Ксюха смотрит с любопытством.

— Отец?

Вздыхаю.

— Ну да.

— Издалека?

— Да бог знает. Он у меня — перекати поле. Раз в месяц дислокацию меняет.

— Военный?

— Нет, — смеюсь. — Но красивый и здоровенный.

— Ладно, — Ксюха даже немного обижается. — Не хочешь, не говори. Так что там с твоими танцами? Покажешь свои таланты?

— Да мне не в чем…

— А что надо?

— Ну что-то, что не будет сковывать движения.

Ксюха убегает наверх, а потом спускается и тащит черное трико.

— Это Анька оставила. Мы с ней одно время йогой здесь занимались. Потом она забеременела и бросила, балда. А вот трико осталось. Тебе подойдет.

Точно, подойдет. Мы с Анной, женой Федьки Кондратьева, одной комплекции и ростом схожи. Ухожу в ванную, возвращаюсь уже переодевшись и неловко замираю.

— А на ноги?

— Я привыкла босиком.

— Какая музыка нужна?

— Что-нибудь быстрое и ритмичное. С барабанами.

— Быстрое и ритмичное…

Ксюха перебирает диски.

— Одна попса… О! Вот под эту ездить люблю. Хороший ритм.

Запускает. Слушаю. Да ритмуха крепкая.

— Подойдет?

Киваю. Смотрит изучающе.

— Может, теперь-то стаканчик рванешь? Для расслабона.

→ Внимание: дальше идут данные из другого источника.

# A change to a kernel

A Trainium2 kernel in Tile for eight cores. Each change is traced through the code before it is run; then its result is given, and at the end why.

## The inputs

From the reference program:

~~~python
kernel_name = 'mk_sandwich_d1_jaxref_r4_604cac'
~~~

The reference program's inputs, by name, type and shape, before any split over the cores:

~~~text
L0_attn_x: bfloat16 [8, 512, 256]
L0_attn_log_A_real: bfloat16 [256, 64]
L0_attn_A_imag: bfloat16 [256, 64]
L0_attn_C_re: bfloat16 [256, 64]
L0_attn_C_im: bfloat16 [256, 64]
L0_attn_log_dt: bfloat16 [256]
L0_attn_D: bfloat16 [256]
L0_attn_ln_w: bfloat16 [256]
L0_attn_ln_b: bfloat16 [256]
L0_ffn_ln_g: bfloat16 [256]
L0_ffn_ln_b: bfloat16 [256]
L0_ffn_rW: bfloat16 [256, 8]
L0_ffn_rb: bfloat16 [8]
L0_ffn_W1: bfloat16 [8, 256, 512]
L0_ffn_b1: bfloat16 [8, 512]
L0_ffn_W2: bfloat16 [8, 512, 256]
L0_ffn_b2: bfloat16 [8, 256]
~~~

— Нет. Так заметно, что волнуюсь? Я соберусь. Сейчас, только немного кровь разгоню по жилам…

Закрываю глаза, поворачиваюсь к Ксюхе спиной. Глубокий вздох, не менее глубокий выдох… Несколько неторопливых, тянущихся, перетекающих из одного в другое движений из ушу. Затем резко встаю на цыпочки, поднимая руки. Потом поднимаю ногу вверх и вбок. Прижимаю ее руками к плечу. Опускаю. Теперь вторую. Шпагат продольный. Перевожу его в поперечный. Из него встаю на руки и уже стоя на руках, опять медленно развожу ноги. Мягко перекатываюсь вперед и вновь поднимаю свое тело в стойку на вытянутых руках. Сальто назад, и я уже стою, разведя руки в стороны. Акробатика. Все это просто разминка, чтобы мышцы немного разогрелись. Истинный танец не в акробатике, он в душе, он в ритмах, которые, как утверждает папа, живут в моей крови, доставшись в наследство от мамы…

Слышу, как Ксюха, увидев мою разминку, хмыкает удивленно, но глаз так и не открываю.

— Запускай. Попробую… Никогда под такое не танцевала.

Ксюха, видимо, нажимает кнопку на пульте, музыка начинается чуть медленнее, чем я привыкла, но потом набирает темп. А дальше просто живу ей, двигаюсь вместе с ней, перетекая с ее переливами. Мое сердце бьется в ритме барабанов. Мое дыхание — дыхание труб, которые поют так сладко, моя страсть закипает вместе с гитарным соло и начинает биться в такт всей мелодии, распространяясь вокруг меня нервными мощными волнами… Их я чувствую тоже. Глаза за все время танца так ни разу и не открываю. Мне не надо. Я вижу свой танец и так, изнутри. Это важнее — то, что изнутри.

Музыка умирает. Резко. Мне даже больно от этой ее смерти. С трудом разлепляю ресницы. Ксения сидит на диване. Глаза распахнуты, рот приоткрыт, на щеках румянец, руки крепко прижаты к груди. Да и вся она напряжена так, словно танцевала вместе со мной.

— Маш… — Ксения переводит дыхание. — Маш! Это что такое было-то?

Улыбаюсь. Даже устала. Выложилась. Давно столько внутренней энергии в один короткий танец не вкладывала. Внезапно краем глаза вижу шевеление в открытых дверях, которые ведут в сад. Кондратьев. В глазах откровенная дикая мужская сила… Видно, тоже зацепил его мой танец…

— Ксень…

Откашливается, прогоняя из голоса незваную хрипоту. Ксюха удивленно вскидывает голову — тоже прозевала момент его появления.